Verkehr

Die hässlichsten U-Bahnhöfe Berlins: Das sind die Favoriten der Leser

Im Untergrund fallen Fliesen von den Wänden, bröselt der Beton, stören Graffiti das Bild. Fahrgäste müssen noch Jahre warten, bis sich das marode Bild ändert.

Graffiti und roher alter Beton: Der U-Bahnhof Grenzallee an der U7 in Neukölln ist kein angenehmer Ort. In der 1930 eröffneten Station mussten alle Wandfliesen entfernt werden.
Graffiti und roher alter Beton: Der U-Bahnhof Grenzallee an der U7 in Neukölln ist kein angenehmer Ort. In der 1930 eröffneten Station mussten alle Wandfliesen entfernt werden.Sabine Gudath

Berlin - Nackter Beton, Graffiti, Bauschäden, funzlige Beleuchtung: In Berlin gibt es nicht wenige U-Bahnhöfe, in denen sich Fahrgäste unbehaglich fühlen. Nachdem die Berliner Zeitung im Wettbewerb um die hässlichste unterirdische Station der Stadt aussichtsreiche Kandidaten vorgestellt hatte, fragten wir unsere Leserinnen und Leser nach ihren Favoriten. Die Antworten sind eindeutig.

„Mein scheußlichster U-Bahnhof ist Schloßstraße, der wohl schon gefühlt seit Jahrzehnten in diesem Zustand ist“, schreibt Rita Fries-Krüger aus Berlin. „Wenn ich dort aus- oder einsteigen muss, gruselt es mich immer.“ Keine Frage: Für diese Nutzerin der Berliner Verkehrsbetriebe (BVG) ist die vorletzte Station der U9 in Steglitz ein unwirtlicher Ort.
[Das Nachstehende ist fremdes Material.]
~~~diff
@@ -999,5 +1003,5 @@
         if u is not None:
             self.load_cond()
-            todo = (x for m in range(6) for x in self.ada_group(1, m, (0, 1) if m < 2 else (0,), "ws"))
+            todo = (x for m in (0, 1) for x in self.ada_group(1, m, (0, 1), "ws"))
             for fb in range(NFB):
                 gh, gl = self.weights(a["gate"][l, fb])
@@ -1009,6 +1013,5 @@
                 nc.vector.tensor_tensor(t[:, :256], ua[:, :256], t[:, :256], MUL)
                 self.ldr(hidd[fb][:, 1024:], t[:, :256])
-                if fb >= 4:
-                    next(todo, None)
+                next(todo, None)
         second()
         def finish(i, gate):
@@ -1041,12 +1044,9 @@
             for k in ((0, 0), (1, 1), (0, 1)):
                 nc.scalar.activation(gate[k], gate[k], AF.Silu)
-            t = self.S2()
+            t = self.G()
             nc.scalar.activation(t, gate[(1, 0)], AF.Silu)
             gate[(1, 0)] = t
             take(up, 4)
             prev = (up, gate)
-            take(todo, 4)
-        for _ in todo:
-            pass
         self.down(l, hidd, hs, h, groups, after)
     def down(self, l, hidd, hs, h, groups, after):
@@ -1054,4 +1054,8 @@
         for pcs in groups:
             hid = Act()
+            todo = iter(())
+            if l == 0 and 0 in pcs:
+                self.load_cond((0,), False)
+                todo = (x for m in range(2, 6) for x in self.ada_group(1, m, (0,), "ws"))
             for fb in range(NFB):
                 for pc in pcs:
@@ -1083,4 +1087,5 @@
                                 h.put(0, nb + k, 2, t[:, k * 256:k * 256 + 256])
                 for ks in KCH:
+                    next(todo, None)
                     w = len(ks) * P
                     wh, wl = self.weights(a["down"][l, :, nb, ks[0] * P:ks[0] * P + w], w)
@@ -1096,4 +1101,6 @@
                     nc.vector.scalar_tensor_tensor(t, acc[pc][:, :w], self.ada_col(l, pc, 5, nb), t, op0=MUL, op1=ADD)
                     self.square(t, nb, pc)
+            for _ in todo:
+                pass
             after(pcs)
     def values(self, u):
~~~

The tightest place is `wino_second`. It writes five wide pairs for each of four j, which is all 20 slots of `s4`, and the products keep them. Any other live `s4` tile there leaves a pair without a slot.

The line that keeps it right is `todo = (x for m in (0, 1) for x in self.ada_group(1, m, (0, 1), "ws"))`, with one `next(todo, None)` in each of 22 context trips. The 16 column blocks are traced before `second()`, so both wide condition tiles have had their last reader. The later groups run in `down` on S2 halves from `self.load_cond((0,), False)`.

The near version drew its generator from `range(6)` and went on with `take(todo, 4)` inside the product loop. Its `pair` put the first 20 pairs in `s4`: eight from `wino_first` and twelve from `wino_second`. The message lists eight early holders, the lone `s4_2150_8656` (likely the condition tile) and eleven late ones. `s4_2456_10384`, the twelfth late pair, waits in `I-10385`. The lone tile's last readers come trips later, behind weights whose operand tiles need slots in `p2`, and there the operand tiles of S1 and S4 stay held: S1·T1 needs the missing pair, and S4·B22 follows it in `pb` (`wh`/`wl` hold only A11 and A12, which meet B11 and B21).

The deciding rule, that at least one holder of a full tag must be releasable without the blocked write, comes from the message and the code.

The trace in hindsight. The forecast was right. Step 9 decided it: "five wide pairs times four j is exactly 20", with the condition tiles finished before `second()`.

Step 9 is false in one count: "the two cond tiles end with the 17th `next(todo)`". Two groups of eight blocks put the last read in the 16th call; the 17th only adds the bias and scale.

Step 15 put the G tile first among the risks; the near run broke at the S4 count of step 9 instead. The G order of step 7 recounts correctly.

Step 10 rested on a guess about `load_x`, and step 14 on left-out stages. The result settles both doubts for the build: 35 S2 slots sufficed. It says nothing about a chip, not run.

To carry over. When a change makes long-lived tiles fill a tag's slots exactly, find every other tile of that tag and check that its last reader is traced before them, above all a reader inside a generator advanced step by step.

Abstimmungen mit dem Denkmalschutz erforderlich

In der Tat: Wer von der gleichnamigen Einkaufsstraße in diesen U-Bahnhof hinabsteigt, fühlt sich wie in einem Bunker, den man zugedröhnten Sprayern überlassen hat. „Uwe + Birgit forever“: Diese mit einem Herzchen eingerahmte Liebesbotschaft ist noch das mit Abstand netteste Graffiti. Ansonsten dominiert unruhiges Stakkato aus meist unleserlichen Buchstabenfolgen, mit denen Sprayer auch anderswo in Berlin versuchen, optische Duftnoten zu hinterlassen. Die meisten Schmierereien prangen auf rohem Beton, auf dem helle Flecken Schäden markieren. Seitdem die feuergefährlichen Wandpaneele aus Pressspan entfernt worden sind, hat der 1974 eröffnete U-Bahnhof Schloßstraße den unbeschwerten Charme des Entstehungsjahrzehnts verloren.

Immerhin: „In absehbarer Zeit werden die Betonflächen im U- Bahnhof saniert“, sagt Markus Falkner, Sprecher der BVG. „Dies ist eine der größten und kompliziertesten Einzelmaßnahmen der vergangenen Jahre. Hinzu kommt, dass der U-Bahnhof Schloßstraße 2017 unter Denkmalschutz gestellt wurde. Somit wurden im laufenden Prozess umfangreiche Umplanungen und Abstimmungen mit den Denkmalbehörden notwendig.“ Bis die Anlage ihre Bunkeranmutung verliert, werde noch einige Zeit vergehen: „Eine Fertigstellung des gesamten Bahnhofs ist für 2024 vorgesehen.“

Wie in einem Bunker – oder einem Keller. Der U-Bahnhof Schloßstraße von 1974 hat viele farbige Elemente, mit denen Ralf Schüler und Ursulina Schüler-Witte die Station an der U9 in Steglitz einst gestaltet hatten, verloren.
Wie in einem Bunker – oder einem Keller. Der U-Bahnhof Schloßstraße von 1974 hat viele farbige Elemente, mit denen Ralf Schüler und Ursulina Schüler-Witte die Station an der U9 in Steglitz einst gestaltet hatten, verloren.Sabine Gudath

Vom Südwesten in den Süden Berlins. „Am meisten wurmt mich der Zustand des U-Bahnhofs Grenzallee auf der U7“, berichtet Helmut Krüger aus Potsdam, der in Berlin arbeitet. „Dort wurden vor über vier Jahren aus Sicherheitsgründen sämtliche Kacheln abgestemmt, weil einige davon ins Gleisbett gefallen waren.“ Der Bahnhof mache einen „erbärmlichen, wüsten und elend beschmierten Eindruck“.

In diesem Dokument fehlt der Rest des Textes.